2 августа 1946 года в Божанси Неве сделалось плохо, и его отвезли в Париж. В последнем своем письме епископ говорит о России. 27 августа 1946 года он писал о. Жерве: "Никаких ново­стей от о. Антонио Лабержа и даже от о. Леопольда-Мари Брауна. Я ничего не понимаю. Г-жа Отт недавно сообщила мне, что ремонт церкви св. Людовика (крыша, отопление, свет) продвигается безна­дежно медленно". 10 октября 1946 года он писал родственникам в Жьен, что на него набросились всевозможные просители. Один высокопоставленный чиновник просит замолвить словечко, чтобы его назначили в Марокко; некая француженка, бежавшая из Рос­сии и совершенно разоренная большевиками, просит найти ей ме­ховую шубу — длинную, теплую, бывшую в употреблении, но в хорошем состоянии и не очень дорогую!
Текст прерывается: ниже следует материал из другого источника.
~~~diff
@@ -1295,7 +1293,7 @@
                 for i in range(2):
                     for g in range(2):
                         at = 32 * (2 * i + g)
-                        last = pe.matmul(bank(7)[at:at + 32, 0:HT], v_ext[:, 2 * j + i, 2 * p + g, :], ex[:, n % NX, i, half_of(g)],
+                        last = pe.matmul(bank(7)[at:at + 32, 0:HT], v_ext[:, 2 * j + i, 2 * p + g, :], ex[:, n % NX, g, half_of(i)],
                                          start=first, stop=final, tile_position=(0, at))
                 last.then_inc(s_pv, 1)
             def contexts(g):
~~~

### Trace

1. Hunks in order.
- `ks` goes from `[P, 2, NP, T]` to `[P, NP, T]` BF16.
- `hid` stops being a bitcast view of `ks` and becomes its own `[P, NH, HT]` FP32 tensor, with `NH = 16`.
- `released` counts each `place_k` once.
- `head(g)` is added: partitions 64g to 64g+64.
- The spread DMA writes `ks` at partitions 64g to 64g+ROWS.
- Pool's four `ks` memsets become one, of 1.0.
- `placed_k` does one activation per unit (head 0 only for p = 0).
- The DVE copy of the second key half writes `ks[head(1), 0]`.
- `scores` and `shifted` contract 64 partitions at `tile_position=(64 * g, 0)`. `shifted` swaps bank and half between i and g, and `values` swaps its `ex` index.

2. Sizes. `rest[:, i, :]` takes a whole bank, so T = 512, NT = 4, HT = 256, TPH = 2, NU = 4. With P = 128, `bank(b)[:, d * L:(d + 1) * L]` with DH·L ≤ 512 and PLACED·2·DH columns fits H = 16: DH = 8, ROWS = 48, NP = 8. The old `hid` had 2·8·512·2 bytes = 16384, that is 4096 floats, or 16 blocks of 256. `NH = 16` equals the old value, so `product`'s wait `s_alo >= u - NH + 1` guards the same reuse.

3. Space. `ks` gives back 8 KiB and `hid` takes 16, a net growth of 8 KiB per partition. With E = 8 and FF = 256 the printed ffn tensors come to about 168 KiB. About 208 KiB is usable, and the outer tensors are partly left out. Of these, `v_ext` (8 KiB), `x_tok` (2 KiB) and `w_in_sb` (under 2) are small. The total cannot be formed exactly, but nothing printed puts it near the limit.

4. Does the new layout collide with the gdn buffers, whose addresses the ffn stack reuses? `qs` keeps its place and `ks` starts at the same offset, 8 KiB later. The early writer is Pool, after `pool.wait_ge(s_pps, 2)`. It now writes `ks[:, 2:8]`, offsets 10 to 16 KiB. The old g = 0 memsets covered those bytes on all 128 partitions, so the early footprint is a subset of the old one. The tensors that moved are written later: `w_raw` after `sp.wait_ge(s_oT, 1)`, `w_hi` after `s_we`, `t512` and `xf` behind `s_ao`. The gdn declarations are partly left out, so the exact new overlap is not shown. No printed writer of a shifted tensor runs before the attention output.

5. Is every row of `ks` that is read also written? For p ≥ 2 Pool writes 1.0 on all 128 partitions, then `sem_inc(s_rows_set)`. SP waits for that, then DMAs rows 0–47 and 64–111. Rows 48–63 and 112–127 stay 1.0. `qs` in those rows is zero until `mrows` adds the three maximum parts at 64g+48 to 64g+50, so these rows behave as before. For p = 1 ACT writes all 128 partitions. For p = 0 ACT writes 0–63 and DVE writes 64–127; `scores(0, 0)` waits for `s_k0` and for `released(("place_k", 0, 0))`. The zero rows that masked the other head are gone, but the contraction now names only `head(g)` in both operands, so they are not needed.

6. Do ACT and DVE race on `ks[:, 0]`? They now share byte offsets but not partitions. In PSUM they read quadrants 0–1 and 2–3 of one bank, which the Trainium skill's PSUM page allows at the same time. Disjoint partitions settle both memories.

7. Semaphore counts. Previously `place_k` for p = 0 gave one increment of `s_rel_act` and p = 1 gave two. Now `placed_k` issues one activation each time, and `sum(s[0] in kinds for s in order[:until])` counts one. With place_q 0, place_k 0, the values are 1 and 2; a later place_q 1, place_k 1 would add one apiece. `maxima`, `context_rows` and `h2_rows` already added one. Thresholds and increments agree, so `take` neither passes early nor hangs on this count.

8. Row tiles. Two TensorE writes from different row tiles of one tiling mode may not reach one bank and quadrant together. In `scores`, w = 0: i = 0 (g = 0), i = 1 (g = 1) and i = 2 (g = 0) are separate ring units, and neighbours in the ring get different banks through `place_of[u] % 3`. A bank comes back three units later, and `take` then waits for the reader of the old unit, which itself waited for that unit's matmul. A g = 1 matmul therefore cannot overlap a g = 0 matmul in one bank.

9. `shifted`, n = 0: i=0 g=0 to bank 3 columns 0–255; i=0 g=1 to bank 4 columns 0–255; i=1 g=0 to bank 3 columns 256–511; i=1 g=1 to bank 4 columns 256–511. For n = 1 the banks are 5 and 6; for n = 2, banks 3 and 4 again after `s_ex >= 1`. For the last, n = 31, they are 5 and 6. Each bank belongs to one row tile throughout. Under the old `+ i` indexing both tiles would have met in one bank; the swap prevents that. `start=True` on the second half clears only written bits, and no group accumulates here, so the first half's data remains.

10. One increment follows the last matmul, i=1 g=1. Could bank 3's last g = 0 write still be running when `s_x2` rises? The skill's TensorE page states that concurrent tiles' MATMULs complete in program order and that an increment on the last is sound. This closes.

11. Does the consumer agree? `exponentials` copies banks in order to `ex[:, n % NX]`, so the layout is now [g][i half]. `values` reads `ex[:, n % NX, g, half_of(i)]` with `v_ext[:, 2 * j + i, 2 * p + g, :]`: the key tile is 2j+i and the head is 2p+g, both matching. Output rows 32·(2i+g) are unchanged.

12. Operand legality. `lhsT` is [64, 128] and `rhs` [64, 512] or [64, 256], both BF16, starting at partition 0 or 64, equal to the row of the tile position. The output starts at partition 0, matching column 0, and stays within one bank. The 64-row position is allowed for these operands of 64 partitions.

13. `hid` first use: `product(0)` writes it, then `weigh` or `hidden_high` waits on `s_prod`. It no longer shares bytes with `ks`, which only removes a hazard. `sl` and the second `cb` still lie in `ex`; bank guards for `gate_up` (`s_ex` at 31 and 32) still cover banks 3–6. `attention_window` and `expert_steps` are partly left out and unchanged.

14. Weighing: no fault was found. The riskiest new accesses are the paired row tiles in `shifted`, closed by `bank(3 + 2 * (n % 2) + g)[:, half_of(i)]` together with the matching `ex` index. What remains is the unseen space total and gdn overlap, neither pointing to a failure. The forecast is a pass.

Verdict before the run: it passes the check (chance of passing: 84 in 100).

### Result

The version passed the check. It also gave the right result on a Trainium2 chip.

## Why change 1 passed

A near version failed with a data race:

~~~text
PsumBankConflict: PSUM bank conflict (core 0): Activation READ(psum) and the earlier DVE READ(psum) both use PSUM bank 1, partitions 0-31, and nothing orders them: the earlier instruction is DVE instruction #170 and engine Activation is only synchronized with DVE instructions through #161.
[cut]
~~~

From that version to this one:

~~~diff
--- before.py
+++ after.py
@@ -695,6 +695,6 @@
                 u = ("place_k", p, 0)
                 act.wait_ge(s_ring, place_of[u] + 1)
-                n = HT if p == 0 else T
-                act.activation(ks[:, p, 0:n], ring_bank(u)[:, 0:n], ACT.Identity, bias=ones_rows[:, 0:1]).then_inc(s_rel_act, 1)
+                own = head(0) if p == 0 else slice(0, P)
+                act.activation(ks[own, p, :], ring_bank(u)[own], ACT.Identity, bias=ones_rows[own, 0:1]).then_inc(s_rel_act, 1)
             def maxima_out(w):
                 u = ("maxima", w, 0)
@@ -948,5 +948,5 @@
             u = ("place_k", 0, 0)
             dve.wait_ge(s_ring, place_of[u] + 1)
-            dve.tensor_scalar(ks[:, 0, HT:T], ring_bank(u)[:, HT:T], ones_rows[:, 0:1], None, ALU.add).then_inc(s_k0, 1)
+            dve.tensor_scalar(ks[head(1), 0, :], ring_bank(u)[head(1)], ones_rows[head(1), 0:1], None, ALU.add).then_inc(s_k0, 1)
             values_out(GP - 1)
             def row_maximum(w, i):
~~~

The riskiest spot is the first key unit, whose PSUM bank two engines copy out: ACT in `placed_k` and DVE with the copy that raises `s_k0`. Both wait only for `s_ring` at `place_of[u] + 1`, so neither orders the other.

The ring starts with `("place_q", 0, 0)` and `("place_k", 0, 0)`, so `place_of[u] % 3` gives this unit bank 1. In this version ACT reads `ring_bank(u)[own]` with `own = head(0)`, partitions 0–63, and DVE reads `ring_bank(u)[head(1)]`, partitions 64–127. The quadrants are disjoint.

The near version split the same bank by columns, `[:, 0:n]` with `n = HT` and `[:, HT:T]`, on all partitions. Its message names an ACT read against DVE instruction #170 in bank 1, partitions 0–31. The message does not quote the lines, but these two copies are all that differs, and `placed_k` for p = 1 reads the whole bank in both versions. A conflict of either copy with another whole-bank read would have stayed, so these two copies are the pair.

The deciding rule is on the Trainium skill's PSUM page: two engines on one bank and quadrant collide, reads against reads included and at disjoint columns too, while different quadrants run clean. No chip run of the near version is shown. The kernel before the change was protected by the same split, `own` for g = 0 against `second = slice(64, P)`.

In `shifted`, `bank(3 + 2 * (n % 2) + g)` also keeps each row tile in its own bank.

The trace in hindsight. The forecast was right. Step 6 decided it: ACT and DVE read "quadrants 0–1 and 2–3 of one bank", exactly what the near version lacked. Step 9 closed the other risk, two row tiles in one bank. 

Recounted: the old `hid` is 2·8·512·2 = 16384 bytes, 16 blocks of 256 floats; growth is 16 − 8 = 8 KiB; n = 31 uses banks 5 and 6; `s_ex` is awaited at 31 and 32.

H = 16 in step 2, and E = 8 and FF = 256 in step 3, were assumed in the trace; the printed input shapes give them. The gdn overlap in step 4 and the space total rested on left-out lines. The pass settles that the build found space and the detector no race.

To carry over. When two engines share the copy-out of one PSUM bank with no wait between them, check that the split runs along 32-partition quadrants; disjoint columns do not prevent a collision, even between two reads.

Икота, помешавшая Неве присутствовать на хиротонии монсеньора де Ла Вакри444, прошла, и Всеблагой Господь преподнес ему очень приятный сюрприз — три дня назад к нему зашел исповед­ник веры монсеньор Слосканс, рукоположенный во епископа в 1926 году. "Предательски арестованный ГПУ в Могилеве, отправ­ленный сначала на Соловки, а потом в Сибирь, он чуть не умер с голоду и оглох. Когда мне в Москве рассказали об этом, я предпри­нял инициативу, поддержанную впоследствии Пием XI, — предло­жил, чтобы Слосканса обменяли, используя в качестве посредника представительство Латвии в Москве. Переговоры увенчались ус­пехом, но за одного епископа латышское правительство передало Сталину десять своих коммунистов. Как жаль, что я не могу под­робно рассказать вам обо всех приключениях этого достойнейше­го епископа, которого увидел впервые за двадцать лет! В 1941 году Латвию захватили немцы, потом в Ригу снова вернулись красные тираны — лишь недавно ему удалось уехать оттуда; он так много повидал. Сейчас этот святой человек едет в Рим на встречу с Пием XII"445. Письмо от 10 октября 1946 года было последним из­вестным нам посланием Неве.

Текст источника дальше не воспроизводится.